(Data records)
┄┄┄┄┄┄┄┄┄┄

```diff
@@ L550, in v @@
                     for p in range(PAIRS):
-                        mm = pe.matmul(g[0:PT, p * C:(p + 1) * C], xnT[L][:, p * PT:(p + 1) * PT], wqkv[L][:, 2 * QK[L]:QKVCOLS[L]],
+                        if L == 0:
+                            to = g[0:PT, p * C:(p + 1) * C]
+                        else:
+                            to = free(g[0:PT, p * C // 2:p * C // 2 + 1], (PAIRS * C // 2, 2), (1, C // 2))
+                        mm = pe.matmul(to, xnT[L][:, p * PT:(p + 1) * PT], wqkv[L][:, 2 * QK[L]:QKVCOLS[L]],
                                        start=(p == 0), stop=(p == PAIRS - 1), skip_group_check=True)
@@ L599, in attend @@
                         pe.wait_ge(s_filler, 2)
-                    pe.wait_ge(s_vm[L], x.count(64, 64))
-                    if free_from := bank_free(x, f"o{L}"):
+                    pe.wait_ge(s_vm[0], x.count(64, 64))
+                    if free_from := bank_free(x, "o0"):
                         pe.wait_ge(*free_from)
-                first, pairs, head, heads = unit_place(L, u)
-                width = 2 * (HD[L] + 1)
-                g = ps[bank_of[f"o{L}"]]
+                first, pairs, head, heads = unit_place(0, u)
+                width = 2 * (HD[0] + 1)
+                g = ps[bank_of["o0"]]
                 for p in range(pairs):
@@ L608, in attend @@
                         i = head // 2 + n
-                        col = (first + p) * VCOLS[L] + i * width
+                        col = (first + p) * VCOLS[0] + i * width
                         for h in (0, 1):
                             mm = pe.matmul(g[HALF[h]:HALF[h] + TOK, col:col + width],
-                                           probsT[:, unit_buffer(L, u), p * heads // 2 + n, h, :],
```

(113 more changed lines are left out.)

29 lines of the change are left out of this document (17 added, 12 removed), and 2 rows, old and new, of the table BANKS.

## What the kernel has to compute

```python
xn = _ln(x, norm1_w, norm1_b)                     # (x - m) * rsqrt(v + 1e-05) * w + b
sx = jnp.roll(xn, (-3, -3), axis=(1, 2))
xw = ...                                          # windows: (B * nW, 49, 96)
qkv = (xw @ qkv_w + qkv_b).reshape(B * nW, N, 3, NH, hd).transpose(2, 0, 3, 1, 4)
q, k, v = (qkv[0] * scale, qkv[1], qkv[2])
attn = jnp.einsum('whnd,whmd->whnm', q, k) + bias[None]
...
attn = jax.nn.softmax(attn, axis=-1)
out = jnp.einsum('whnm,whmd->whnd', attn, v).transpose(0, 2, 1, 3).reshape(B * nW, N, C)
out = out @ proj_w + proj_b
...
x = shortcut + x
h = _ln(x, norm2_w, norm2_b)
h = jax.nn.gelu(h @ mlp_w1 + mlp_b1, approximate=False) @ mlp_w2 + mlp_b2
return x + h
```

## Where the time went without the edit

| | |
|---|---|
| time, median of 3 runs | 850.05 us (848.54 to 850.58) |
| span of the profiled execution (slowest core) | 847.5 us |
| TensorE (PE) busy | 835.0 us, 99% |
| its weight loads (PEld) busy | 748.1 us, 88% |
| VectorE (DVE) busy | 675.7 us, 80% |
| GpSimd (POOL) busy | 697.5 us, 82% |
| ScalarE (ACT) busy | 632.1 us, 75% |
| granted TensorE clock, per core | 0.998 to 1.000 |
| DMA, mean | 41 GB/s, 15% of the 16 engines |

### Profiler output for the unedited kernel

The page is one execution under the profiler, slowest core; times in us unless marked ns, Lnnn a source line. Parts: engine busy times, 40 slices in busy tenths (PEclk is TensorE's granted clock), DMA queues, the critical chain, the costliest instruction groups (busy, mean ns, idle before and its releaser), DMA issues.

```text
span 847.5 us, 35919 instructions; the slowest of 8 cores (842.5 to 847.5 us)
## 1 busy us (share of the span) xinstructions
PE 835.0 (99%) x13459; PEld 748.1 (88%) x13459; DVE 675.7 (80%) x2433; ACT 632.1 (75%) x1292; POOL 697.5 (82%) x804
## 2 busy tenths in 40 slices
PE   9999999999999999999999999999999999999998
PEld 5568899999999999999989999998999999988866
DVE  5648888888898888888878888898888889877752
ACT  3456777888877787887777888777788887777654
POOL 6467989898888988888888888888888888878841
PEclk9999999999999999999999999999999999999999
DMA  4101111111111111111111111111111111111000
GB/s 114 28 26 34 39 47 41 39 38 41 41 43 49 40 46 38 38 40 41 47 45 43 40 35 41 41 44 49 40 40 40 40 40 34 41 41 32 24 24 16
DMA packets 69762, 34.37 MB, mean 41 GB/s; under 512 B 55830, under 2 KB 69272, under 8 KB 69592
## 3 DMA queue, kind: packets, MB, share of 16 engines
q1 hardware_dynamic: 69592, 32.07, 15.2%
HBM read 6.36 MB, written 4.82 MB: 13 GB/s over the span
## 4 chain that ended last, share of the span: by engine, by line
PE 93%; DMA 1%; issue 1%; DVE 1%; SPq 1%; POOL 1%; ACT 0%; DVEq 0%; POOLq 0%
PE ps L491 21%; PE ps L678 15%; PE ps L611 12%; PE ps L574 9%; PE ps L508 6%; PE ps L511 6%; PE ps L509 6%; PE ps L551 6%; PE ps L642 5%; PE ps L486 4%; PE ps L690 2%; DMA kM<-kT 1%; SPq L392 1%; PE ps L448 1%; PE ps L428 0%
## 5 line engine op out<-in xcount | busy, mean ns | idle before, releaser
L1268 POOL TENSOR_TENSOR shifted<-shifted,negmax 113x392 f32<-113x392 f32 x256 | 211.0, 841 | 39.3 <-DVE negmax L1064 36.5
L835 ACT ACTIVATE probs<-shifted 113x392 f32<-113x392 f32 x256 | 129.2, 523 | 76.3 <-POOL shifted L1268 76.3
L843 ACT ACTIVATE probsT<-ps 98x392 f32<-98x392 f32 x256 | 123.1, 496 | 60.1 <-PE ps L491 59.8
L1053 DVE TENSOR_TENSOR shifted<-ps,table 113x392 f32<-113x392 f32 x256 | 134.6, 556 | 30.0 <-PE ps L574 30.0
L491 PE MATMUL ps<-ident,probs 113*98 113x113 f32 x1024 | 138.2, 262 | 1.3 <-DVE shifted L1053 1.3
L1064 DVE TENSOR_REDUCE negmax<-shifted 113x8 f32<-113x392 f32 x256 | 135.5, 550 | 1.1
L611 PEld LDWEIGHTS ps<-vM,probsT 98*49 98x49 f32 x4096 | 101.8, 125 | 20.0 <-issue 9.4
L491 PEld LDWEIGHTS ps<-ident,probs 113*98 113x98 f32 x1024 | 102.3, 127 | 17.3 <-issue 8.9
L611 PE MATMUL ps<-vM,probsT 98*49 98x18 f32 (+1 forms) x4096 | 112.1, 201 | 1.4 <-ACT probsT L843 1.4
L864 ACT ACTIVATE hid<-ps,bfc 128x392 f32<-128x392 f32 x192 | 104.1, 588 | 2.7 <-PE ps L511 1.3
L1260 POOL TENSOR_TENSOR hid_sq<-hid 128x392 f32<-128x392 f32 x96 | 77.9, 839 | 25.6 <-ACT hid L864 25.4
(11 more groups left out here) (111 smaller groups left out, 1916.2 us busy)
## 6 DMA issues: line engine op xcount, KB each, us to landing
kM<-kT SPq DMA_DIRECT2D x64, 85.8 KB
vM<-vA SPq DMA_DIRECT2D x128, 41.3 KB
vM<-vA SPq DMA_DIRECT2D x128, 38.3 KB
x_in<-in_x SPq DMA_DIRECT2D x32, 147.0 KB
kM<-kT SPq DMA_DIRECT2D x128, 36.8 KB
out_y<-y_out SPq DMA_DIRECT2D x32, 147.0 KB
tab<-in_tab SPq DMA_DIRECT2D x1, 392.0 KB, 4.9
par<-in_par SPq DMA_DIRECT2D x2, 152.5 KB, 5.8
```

┄┄┄┄┄┄┄┄┄┄

- TO DO
Scan the records above for the word "more" and return every line where it occurs.

- TASK RESPONSE
(113 more changed lines are left out.)
(11 more groups left out here) (111 smaller groups left out, 1916.2 us busy)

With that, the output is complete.